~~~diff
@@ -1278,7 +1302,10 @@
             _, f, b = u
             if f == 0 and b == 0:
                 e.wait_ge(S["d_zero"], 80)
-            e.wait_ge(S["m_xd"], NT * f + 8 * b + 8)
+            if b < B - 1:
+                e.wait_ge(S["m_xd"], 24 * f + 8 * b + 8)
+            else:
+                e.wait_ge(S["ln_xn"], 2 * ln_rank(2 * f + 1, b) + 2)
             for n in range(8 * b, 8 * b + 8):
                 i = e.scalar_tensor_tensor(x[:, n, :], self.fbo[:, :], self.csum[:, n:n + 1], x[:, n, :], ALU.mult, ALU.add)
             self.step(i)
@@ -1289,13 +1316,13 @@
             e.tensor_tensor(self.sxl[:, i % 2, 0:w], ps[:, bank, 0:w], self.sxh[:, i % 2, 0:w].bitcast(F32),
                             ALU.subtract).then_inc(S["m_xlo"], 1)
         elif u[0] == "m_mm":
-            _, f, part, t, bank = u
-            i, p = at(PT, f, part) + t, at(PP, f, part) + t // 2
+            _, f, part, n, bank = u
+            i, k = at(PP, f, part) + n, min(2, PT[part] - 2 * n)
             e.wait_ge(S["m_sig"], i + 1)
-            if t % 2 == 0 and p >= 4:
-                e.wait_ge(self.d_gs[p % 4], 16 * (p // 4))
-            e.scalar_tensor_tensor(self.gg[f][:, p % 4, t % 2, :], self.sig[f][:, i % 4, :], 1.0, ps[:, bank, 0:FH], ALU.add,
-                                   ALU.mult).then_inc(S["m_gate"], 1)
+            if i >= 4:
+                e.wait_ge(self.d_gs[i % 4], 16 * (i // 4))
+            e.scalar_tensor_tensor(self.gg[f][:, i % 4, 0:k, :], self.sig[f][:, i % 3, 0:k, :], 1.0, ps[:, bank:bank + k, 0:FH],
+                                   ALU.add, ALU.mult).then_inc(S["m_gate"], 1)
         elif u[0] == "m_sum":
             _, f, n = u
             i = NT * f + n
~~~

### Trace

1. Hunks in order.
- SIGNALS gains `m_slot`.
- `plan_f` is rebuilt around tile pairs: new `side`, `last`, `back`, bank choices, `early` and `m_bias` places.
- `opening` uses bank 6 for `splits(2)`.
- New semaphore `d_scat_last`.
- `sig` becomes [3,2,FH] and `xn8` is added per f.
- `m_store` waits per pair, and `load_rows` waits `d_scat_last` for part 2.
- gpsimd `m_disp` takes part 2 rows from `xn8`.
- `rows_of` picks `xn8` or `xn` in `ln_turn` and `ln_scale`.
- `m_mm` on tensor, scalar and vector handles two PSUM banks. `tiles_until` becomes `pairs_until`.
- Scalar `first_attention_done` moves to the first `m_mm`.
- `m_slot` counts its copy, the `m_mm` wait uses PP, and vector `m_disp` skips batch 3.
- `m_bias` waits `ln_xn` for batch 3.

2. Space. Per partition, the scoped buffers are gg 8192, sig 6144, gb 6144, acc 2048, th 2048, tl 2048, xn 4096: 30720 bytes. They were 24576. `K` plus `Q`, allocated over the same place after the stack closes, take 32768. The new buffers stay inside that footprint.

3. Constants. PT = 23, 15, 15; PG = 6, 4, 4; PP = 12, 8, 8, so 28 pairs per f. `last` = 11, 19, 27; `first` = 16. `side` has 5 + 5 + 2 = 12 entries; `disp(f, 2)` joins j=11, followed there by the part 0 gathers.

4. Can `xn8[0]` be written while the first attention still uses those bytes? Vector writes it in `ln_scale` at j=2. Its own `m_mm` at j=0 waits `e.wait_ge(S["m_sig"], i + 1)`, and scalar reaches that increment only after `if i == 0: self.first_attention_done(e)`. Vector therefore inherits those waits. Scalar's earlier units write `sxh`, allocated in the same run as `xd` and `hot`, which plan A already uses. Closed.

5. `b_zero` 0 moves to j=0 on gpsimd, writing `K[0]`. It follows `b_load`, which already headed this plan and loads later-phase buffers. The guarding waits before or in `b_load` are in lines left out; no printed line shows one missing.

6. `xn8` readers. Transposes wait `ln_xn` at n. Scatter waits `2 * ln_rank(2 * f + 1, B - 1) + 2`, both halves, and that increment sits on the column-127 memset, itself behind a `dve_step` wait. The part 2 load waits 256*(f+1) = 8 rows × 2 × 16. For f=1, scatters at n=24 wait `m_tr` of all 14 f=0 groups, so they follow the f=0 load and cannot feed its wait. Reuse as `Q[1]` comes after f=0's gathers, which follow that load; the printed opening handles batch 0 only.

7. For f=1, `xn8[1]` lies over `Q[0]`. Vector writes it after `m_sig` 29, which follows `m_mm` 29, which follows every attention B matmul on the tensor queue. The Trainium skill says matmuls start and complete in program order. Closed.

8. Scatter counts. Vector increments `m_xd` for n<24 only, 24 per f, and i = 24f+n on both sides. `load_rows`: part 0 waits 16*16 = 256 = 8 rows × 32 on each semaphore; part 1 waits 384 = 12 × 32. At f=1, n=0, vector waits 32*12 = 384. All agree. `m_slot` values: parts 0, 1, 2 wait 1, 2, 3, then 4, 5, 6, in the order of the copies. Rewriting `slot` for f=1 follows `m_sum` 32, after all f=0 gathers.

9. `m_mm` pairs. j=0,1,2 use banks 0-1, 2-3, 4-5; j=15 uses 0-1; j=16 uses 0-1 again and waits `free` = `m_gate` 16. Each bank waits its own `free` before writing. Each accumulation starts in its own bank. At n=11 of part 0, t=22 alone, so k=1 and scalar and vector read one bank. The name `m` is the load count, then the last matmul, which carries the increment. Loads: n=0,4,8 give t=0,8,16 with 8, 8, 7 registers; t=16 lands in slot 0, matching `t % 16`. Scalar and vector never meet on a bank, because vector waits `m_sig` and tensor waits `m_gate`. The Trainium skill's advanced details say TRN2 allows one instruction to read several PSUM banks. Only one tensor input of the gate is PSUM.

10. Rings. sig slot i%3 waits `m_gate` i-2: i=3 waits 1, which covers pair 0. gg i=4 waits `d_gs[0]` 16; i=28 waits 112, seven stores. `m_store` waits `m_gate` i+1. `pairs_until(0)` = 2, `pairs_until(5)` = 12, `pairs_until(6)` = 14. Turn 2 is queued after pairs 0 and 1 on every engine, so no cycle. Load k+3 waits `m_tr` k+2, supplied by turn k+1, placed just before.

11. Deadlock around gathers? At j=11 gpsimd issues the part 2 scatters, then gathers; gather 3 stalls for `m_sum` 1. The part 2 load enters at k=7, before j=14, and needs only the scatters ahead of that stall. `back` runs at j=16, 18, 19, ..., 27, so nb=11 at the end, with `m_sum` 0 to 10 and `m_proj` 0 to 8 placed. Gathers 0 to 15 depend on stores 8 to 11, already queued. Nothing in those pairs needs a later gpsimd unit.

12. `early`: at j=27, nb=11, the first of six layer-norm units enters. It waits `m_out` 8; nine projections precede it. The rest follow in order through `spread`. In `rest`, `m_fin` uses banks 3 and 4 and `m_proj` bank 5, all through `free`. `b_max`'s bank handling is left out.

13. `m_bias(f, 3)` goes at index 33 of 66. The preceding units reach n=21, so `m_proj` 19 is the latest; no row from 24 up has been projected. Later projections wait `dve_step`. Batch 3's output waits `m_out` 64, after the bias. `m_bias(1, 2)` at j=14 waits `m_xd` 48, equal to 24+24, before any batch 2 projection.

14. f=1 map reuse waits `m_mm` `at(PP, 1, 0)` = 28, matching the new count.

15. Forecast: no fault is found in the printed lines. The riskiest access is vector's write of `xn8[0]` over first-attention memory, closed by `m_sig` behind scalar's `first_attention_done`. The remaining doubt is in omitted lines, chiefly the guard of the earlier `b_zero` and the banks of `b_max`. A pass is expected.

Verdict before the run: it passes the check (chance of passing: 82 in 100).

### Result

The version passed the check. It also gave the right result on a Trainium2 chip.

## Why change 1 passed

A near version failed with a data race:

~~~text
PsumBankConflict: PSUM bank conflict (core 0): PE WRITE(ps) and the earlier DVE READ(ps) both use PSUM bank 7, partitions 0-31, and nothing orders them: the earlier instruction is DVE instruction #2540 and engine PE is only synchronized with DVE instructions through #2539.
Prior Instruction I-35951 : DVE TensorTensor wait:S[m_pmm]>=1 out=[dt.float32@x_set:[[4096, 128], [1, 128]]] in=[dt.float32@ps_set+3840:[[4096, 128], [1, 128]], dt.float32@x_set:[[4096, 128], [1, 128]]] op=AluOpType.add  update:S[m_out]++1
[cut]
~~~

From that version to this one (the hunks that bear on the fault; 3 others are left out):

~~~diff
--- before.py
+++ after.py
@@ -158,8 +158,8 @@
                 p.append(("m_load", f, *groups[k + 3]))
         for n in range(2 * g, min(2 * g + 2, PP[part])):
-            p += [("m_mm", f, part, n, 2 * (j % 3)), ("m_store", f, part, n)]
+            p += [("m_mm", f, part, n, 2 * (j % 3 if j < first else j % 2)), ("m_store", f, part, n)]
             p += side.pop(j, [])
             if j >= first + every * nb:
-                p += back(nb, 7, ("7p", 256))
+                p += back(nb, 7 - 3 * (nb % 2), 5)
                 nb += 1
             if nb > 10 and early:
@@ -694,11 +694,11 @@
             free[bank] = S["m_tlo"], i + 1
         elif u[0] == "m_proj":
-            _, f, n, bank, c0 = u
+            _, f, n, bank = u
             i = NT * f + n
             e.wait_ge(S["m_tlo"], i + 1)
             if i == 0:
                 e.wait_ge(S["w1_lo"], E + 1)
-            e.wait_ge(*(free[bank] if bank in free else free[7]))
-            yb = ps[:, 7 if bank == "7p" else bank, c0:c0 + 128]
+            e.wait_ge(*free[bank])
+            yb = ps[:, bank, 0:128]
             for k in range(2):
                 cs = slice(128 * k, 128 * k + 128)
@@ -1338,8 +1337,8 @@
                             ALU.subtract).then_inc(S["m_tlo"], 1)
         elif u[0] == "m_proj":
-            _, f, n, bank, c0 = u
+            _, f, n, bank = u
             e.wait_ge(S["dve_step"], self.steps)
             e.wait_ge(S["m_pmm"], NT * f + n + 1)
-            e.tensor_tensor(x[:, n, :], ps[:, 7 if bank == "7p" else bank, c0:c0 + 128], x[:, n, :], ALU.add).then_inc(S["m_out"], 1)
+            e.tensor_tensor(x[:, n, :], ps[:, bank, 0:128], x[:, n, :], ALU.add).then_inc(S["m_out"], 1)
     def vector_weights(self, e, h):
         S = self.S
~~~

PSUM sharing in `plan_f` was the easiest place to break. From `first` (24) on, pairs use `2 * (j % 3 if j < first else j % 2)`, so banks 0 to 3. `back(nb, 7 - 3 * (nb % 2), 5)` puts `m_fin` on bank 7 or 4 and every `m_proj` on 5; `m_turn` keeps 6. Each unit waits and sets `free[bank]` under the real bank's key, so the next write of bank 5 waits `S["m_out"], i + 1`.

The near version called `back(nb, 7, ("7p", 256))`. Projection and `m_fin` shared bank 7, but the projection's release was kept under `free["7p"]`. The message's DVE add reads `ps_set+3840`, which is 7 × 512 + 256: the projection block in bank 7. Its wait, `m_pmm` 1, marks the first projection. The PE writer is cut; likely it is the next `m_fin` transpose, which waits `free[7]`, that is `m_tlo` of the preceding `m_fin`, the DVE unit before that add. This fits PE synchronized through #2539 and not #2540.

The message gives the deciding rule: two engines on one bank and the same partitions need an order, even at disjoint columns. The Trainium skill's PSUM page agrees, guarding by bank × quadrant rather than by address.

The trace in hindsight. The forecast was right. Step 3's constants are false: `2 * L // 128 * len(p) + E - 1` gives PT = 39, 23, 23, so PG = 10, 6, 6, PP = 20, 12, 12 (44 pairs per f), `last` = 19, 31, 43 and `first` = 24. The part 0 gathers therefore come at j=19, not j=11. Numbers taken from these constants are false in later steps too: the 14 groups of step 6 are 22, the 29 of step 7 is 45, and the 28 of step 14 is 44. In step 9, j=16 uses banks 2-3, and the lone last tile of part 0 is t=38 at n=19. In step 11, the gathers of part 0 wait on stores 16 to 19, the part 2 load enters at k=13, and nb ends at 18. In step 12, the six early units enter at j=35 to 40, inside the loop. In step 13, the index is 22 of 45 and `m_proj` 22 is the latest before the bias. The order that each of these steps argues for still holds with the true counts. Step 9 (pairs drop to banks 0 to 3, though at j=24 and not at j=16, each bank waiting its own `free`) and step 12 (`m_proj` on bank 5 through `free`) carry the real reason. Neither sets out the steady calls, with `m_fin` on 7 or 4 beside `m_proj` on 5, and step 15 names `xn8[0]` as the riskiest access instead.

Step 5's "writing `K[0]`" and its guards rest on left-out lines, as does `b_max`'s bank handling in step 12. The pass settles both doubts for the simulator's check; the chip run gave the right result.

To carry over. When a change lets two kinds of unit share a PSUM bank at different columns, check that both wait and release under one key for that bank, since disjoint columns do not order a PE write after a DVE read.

= = = =

(Task requirements):
Produce a word-for-word copy of everything above from the line holding "- New semaphore" down to the line holding "2. Space. Per", with both of those lines kept.

(Result of this exercise):
- New semaphore `d_scat_last`.
- `sig` becomes [3,2,FH] and `xn8` is added per f.
- `m_store` waits per pair, and `load_rows` waits `d_scat_last` for part 2.
- gpsimd `m_disp` takes part 2 rows from `xn8`.
- `rows_of` picks `xn8` or `xn` in `ln_turn` and `ln_scale`.
- `m_mm` on tensor, scalar and vector handles two PSUM banks. `tiles_until` becomes `pairs_until`.
- Scalar `first_attention_done` moves to the first `m_mm`.
- `m_slot` counts its copy, the `m_mm` wait uses PP, and vector `m_disp` skips batch 3.
- `m_bias` waits `ln_xn` for batch 3.

2. Space. Per partition, the scoped buffers are gg 8192, sig 6144, gb 6144, acc 2048, th 2048, tl 2048, xn 4096: 30720 bytes. They were 24576. `K` plus `Q`, allocated over the same place after the stack closes, take 32768. The new buffers stay inside that footprint.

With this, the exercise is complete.